'''

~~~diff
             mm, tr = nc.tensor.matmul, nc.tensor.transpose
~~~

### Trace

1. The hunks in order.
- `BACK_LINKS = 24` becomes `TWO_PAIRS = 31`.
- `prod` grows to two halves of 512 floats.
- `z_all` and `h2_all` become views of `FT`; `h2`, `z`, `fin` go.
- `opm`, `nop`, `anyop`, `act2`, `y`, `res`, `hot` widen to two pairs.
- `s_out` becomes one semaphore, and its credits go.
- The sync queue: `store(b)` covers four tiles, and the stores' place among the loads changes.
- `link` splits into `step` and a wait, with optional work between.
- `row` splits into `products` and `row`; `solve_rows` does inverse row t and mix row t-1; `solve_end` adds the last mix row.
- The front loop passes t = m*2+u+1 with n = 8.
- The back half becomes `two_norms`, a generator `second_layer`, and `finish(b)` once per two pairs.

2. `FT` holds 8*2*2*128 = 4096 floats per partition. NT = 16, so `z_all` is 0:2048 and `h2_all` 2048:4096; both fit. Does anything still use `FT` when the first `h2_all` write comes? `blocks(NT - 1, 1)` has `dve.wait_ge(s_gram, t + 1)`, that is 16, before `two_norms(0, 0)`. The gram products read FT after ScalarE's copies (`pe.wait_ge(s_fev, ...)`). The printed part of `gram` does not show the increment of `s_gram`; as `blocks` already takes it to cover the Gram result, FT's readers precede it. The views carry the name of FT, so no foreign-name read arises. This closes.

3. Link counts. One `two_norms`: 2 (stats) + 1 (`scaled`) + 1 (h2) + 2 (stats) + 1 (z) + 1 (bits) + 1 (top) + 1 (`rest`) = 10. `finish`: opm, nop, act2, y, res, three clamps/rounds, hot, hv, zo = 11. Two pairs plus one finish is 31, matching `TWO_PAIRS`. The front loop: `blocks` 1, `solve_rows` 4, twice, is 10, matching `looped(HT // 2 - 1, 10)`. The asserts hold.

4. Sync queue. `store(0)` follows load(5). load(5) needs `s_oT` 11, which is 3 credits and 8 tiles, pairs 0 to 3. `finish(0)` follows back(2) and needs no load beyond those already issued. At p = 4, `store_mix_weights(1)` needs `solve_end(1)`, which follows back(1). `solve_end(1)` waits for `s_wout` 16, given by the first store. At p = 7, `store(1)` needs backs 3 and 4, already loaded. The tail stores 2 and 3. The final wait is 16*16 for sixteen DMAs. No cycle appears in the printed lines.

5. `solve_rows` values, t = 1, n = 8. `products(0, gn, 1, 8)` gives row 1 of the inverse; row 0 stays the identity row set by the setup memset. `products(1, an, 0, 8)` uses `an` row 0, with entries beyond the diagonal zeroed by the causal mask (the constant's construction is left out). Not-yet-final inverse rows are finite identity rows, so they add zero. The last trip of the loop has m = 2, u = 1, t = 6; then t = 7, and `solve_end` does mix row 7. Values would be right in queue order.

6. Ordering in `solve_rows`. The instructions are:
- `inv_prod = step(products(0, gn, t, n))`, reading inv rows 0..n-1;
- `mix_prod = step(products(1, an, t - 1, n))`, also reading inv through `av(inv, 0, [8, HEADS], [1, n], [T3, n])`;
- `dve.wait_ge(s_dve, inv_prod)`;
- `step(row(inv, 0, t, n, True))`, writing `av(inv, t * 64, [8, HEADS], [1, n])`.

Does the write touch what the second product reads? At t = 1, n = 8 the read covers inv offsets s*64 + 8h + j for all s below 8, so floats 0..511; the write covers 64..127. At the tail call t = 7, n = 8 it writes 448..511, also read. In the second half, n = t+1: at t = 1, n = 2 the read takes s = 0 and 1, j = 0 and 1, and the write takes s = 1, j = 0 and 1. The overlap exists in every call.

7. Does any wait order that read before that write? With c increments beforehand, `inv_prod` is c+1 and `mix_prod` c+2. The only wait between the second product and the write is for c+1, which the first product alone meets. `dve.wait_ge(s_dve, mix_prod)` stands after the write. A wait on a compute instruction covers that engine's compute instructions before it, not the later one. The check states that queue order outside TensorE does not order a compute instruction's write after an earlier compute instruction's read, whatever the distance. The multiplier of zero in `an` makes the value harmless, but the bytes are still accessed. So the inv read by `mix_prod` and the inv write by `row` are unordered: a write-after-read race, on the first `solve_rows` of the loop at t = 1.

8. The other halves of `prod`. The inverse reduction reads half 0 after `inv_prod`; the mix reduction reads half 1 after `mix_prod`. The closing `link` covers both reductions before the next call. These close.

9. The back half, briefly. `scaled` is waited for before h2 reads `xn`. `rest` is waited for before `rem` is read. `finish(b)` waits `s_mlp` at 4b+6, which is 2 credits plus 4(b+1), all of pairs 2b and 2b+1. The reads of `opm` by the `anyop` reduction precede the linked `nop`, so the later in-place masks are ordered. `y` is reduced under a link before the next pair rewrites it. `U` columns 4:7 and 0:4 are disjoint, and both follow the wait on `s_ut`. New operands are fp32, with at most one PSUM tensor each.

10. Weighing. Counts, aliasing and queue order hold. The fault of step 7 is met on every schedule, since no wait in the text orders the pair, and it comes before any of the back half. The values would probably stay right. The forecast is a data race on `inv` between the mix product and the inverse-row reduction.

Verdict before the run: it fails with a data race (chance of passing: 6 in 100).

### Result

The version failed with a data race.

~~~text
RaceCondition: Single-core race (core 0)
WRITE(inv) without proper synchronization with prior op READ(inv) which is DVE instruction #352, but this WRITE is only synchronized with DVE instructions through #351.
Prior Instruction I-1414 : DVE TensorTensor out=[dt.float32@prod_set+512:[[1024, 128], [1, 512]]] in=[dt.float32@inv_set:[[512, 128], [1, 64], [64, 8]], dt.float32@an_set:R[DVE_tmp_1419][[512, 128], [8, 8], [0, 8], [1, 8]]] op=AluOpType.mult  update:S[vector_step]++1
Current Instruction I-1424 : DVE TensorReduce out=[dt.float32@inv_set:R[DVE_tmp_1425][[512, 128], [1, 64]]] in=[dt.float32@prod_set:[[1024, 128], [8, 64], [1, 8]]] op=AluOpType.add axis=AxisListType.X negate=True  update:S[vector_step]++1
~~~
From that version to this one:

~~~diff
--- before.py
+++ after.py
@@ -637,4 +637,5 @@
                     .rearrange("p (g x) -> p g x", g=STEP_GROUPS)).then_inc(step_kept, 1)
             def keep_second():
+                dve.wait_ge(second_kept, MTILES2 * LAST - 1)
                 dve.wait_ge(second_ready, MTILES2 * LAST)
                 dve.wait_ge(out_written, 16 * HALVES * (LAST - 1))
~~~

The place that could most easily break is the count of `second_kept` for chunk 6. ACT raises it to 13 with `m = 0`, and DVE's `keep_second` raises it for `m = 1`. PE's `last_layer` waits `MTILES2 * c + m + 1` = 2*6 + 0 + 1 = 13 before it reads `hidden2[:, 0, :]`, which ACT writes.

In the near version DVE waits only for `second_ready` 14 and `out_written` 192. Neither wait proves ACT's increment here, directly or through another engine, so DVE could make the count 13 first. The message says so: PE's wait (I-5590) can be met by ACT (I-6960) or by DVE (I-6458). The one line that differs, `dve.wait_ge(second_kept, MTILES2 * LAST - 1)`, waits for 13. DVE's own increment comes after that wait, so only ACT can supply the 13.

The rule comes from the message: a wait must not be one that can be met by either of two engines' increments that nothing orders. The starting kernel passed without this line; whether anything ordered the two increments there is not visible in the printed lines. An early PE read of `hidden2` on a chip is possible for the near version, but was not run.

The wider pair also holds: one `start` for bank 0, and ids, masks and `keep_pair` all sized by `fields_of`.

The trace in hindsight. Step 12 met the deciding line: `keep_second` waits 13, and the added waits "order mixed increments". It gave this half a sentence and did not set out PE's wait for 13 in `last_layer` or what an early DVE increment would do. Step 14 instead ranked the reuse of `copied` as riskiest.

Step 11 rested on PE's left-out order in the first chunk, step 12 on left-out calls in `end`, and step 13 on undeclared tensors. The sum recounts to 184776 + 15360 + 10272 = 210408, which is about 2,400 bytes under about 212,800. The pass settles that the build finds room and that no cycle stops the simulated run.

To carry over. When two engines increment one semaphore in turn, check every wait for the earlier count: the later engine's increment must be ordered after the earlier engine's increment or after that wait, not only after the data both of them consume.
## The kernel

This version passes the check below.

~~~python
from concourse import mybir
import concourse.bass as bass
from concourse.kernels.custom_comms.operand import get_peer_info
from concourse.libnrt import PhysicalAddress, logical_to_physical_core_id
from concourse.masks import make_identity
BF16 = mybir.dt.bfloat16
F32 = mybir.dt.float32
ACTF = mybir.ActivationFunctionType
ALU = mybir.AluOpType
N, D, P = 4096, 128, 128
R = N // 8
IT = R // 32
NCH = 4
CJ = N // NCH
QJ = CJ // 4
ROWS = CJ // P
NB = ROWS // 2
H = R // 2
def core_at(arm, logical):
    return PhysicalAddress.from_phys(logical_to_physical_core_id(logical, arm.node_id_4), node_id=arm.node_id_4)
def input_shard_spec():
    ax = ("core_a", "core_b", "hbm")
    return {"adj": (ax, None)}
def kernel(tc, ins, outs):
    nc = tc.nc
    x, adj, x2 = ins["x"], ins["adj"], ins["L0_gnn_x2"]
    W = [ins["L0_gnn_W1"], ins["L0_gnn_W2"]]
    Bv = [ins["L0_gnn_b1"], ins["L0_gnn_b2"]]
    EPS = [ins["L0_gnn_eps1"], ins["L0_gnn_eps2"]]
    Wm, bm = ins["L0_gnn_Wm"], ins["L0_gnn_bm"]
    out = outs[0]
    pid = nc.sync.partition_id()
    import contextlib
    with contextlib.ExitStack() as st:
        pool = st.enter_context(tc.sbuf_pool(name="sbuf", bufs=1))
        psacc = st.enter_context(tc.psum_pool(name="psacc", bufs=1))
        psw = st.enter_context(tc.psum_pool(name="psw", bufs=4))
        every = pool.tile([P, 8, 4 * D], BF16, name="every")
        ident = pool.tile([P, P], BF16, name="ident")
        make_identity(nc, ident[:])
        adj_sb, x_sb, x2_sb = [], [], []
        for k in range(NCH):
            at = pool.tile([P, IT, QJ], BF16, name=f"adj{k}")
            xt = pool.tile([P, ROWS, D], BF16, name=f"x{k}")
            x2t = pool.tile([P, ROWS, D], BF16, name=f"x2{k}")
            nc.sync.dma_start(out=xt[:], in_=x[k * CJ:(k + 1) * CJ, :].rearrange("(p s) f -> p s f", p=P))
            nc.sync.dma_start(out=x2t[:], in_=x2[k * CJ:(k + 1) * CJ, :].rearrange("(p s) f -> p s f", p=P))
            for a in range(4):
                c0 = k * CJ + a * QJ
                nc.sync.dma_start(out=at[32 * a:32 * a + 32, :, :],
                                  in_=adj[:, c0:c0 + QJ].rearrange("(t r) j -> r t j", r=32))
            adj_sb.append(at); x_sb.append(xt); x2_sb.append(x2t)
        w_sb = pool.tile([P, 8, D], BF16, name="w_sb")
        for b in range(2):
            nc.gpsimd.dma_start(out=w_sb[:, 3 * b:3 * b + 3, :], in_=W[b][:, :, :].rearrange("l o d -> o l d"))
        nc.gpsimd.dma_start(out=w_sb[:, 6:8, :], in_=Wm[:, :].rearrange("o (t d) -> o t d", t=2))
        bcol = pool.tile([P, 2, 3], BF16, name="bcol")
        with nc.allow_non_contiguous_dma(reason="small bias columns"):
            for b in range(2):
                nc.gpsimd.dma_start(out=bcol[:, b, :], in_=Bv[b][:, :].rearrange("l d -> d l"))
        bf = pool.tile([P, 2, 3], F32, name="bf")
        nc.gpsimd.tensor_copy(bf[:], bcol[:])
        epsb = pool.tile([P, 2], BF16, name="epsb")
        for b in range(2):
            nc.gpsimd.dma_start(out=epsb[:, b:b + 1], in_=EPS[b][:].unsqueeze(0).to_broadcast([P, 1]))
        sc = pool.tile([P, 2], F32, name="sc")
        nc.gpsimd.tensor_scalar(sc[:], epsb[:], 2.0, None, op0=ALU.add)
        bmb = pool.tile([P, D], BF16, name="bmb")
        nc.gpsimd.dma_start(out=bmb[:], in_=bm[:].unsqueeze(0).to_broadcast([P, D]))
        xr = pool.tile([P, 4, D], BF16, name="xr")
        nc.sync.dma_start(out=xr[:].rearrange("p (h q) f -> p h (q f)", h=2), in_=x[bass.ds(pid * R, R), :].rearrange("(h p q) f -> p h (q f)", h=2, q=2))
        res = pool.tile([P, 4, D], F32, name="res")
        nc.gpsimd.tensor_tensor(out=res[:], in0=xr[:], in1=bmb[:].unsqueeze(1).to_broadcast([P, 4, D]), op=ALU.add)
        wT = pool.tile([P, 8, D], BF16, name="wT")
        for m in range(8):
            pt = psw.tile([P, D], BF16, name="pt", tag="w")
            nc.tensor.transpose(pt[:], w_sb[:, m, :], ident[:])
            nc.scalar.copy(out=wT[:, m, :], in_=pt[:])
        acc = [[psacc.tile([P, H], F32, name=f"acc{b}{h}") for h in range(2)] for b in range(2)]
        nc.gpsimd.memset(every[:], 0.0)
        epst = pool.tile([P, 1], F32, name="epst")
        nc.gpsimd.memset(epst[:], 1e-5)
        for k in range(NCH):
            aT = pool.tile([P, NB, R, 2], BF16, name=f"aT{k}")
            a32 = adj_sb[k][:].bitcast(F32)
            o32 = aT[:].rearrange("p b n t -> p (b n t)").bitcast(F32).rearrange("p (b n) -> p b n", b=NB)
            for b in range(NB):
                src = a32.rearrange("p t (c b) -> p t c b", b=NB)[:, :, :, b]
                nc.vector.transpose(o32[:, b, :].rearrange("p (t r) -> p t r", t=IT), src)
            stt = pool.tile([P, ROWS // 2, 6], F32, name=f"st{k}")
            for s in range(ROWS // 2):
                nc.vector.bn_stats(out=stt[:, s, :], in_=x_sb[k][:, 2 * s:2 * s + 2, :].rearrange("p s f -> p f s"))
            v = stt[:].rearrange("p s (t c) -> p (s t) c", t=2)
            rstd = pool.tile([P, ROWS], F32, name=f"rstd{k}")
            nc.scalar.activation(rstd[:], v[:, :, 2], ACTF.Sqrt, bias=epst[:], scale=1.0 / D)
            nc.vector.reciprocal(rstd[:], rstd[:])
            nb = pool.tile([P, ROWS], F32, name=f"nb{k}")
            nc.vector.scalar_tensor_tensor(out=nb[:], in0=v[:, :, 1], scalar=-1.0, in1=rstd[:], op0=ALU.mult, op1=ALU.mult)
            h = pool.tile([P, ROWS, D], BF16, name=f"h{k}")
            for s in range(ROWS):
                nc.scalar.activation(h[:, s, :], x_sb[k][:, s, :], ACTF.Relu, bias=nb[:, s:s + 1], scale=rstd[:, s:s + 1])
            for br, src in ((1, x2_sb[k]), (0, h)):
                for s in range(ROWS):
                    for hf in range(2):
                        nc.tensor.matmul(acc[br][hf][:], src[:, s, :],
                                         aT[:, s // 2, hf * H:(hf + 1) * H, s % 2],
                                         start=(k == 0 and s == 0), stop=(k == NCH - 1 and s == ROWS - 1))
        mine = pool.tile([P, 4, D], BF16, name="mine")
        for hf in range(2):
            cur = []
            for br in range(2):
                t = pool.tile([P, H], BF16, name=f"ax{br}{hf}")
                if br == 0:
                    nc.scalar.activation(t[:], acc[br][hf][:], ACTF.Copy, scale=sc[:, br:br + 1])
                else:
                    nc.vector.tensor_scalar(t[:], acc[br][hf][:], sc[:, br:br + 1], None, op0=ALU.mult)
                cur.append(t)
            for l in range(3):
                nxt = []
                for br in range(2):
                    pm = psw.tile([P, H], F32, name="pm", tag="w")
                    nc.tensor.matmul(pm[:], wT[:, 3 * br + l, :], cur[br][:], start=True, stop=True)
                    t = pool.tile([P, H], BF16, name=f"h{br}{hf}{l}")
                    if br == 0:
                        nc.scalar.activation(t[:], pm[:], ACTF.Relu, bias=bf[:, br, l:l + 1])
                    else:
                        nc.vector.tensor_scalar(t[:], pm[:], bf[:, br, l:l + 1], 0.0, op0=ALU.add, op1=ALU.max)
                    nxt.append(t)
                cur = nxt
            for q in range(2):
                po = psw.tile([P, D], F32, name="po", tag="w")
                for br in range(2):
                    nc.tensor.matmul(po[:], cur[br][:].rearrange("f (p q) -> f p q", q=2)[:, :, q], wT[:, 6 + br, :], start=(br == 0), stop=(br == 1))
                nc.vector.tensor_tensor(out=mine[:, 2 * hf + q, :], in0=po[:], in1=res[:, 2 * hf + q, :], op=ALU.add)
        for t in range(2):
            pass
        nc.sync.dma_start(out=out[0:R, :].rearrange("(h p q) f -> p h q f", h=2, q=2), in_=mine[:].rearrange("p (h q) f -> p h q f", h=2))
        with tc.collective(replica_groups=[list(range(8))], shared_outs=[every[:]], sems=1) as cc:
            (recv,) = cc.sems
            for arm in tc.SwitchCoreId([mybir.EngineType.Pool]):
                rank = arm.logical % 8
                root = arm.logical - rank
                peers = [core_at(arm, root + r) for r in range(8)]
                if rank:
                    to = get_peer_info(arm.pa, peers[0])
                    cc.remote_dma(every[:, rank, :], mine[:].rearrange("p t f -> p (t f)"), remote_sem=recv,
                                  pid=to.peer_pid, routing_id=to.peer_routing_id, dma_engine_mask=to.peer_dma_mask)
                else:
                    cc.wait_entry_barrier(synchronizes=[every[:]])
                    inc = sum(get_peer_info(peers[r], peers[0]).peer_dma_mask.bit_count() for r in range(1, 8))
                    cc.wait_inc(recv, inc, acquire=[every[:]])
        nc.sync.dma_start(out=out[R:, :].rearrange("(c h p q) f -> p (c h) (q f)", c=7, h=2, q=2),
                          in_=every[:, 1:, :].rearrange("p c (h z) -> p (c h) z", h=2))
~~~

'''

▶ _Problem requirements_:
Using the entries shown above, reproduce verbatim the lines from the line bearing "last mix row." to the line bearing "- The back half", inclusive.

▶ _Result_:
- `row` splits into `products` and `row`; `solve_rows` does inverse row t and mix row t-1; `solve_end` adds the last mix row.
- The front loop passes t = m*2+u+1 with n = 8.
- The back half becomes `two_norms`, a generator `second_layer`, and `finish(b)` once per two pairs.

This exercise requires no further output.